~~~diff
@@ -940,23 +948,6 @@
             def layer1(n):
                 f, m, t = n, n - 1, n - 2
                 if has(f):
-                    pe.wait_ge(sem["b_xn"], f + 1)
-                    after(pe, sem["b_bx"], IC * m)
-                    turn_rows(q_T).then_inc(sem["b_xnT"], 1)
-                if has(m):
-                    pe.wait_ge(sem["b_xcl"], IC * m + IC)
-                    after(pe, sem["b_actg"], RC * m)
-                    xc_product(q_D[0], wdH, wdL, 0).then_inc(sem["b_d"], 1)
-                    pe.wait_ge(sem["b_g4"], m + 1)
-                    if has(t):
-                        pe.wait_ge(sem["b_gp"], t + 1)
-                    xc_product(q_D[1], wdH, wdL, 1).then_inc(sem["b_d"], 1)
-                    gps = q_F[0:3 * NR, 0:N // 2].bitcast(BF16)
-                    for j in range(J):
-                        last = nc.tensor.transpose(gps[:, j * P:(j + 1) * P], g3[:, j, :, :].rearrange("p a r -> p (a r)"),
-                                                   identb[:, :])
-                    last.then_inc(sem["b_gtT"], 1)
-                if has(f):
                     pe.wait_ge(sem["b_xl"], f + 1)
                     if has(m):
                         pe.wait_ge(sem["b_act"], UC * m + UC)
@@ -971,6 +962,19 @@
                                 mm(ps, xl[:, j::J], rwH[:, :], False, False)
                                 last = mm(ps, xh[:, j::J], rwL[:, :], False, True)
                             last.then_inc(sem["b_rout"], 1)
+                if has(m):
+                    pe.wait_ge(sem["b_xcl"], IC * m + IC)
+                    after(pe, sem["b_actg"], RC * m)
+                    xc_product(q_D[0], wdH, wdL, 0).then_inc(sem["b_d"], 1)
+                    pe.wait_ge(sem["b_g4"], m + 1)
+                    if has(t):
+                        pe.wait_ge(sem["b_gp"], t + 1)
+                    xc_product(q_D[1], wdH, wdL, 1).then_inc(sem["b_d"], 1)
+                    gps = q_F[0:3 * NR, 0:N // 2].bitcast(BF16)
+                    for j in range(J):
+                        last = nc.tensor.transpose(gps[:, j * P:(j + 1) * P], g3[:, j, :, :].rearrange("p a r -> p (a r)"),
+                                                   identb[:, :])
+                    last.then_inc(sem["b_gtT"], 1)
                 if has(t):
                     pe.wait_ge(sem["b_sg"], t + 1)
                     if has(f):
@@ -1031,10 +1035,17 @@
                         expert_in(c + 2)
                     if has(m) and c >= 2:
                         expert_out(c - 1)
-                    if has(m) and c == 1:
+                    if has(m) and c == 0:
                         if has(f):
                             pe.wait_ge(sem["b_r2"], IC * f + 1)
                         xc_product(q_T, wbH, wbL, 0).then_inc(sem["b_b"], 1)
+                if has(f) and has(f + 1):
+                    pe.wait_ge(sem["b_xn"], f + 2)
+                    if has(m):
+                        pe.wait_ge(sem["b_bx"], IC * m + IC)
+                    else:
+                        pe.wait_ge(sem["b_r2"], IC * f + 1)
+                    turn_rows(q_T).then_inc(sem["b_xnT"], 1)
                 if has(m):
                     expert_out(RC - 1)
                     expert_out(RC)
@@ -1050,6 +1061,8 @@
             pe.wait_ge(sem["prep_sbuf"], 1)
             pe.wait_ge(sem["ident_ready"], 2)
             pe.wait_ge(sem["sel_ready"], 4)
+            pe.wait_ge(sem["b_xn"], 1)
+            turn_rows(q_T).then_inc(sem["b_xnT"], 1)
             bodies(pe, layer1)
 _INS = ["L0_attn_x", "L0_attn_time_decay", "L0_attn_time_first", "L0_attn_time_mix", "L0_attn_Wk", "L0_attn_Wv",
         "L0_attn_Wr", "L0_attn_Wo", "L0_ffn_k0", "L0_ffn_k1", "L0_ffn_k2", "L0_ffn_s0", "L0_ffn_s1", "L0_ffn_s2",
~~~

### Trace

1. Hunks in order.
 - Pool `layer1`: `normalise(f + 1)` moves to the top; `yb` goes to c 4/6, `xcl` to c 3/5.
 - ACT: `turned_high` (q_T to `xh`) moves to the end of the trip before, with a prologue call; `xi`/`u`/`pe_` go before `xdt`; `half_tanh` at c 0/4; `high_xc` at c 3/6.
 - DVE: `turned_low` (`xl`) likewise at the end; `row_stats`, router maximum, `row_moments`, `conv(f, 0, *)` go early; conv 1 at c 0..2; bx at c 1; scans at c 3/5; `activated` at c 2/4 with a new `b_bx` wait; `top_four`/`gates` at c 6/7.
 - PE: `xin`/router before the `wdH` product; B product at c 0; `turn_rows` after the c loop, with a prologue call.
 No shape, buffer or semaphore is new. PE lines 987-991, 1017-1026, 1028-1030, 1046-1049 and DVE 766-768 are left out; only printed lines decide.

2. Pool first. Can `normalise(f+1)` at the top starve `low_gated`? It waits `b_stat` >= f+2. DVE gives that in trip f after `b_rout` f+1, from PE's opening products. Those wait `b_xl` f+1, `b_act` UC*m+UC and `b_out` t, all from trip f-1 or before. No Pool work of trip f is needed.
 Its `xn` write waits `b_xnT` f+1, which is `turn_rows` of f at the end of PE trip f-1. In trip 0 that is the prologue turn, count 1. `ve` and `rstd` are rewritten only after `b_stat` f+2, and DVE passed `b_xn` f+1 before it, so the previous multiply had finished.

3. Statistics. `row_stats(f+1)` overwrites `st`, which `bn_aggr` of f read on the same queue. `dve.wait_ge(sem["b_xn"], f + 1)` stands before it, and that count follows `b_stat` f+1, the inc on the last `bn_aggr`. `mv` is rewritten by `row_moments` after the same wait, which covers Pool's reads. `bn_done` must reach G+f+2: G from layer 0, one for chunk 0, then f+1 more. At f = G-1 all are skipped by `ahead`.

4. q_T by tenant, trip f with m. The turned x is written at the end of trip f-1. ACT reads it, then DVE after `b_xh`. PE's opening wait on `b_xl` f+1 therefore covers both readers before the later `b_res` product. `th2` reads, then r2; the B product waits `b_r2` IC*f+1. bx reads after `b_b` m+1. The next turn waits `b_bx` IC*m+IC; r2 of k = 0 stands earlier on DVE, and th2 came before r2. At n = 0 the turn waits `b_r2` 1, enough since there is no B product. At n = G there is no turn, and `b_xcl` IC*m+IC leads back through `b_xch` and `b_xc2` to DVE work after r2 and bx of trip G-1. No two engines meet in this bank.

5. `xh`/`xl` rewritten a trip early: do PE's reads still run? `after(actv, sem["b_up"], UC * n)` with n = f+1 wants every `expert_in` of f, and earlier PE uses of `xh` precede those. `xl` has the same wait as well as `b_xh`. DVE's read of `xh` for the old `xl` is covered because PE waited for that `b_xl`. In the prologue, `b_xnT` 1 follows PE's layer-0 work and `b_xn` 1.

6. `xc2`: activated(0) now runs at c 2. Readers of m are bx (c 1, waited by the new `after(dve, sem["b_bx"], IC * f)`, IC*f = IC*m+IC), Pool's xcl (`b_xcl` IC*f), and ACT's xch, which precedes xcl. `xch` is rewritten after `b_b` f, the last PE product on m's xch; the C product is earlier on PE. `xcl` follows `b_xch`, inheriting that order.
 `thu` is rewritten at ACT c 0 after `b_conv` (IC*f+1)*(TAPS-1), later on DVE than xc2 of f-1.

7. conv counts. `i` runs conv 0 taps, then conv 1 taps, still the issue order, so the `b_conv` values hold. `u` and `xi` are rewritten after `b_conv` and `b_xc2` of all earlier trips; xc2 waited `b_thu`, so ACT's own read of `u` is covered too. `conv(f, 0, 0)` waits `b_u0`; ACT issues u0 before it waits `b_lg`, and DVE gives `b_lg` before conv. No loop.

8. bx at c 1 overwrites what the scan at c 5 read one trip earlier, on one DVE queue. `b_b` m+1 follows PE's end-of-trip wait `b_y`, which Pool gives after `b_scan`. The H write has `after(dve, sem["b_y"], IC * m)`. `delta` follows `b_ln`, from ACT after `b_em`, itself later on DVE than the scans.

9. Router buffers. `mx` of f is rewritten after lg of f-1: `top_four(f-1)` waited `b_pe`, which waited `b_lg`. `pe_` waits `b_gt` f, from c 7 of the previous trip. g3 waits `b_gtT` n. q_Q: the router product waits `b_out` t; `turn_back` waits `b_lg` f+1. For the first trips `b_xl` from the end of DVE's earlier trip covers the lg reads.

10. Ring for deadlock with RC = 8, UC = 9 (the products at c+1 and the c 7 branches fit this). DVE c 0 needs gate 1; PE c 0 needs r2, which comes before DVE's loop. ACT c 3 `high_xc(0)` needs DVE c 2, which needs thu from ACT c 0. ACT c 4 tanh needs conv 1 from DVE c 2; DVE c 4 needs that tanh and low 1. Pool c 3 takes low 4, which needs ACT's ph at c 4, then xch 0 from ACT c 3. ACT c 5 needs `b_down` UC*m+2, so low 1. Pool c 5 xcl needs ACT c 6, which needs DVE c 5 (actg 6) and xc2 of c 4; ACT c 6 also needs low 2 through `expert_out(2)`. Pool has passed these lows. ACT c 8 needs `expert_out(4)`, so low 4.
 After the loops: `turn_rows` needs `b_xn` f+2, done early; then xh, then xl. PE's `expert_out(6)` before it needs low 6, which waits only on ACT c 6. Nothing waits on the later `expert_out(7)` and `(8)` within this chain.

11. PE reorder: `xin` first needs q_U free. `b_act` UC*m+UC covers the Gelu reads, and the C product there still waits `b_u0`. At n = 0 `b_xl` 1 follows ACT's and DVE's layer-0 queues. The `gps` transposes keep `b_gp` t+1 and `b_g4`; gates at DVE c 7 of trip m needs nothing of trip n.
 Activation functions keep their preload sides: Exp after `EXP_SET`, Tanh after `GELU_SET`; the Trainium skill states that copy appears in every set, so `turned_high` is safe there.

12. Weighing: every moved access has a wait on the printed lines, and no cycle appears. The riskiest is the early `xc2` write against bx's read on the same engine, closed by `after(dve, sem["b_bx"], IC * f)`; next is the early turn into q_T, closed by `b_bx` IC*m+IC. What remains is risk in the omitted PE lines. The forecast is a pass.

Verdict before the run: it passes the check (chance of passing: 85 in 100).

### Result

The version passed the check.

• • • • •

* **PROBLEM DESCRIPTION**
Scan the entries above for the line containing "8. bx at c 1", and copy it and all lines after it exactly, down to and including the line containing "9. Router buffers.".

* **WRITTEN RESPONSE**
8. bx at c 1 overwrites what the scan at c 5 read one trip earlier, on one DVE queue. `b_b` m+1 follows PE's end-of-trip wait `b_y`, which Pool gives after `b_scan`. The H write has `after(dve, sem["b_y"], IC * m)`. `delta` follows `b_ln`, from ACT after `b_em`, itself later on DVE than the scans.

9. Router buffers. `mx` of f is rewritten after lg of f-1: `top_four(f-1)` waited `b_pe`, which waited `b_lg`. `pe_` waits `b_gt` f, from c 7 of the previous trip. g3 waits `b_gtT` n. q_Q: the router product waits `b_out` t; `turn_back` waits `b_lg` f+1. For the first trips `b_xl` from the end of DVE's earlier trip covers the lg reads.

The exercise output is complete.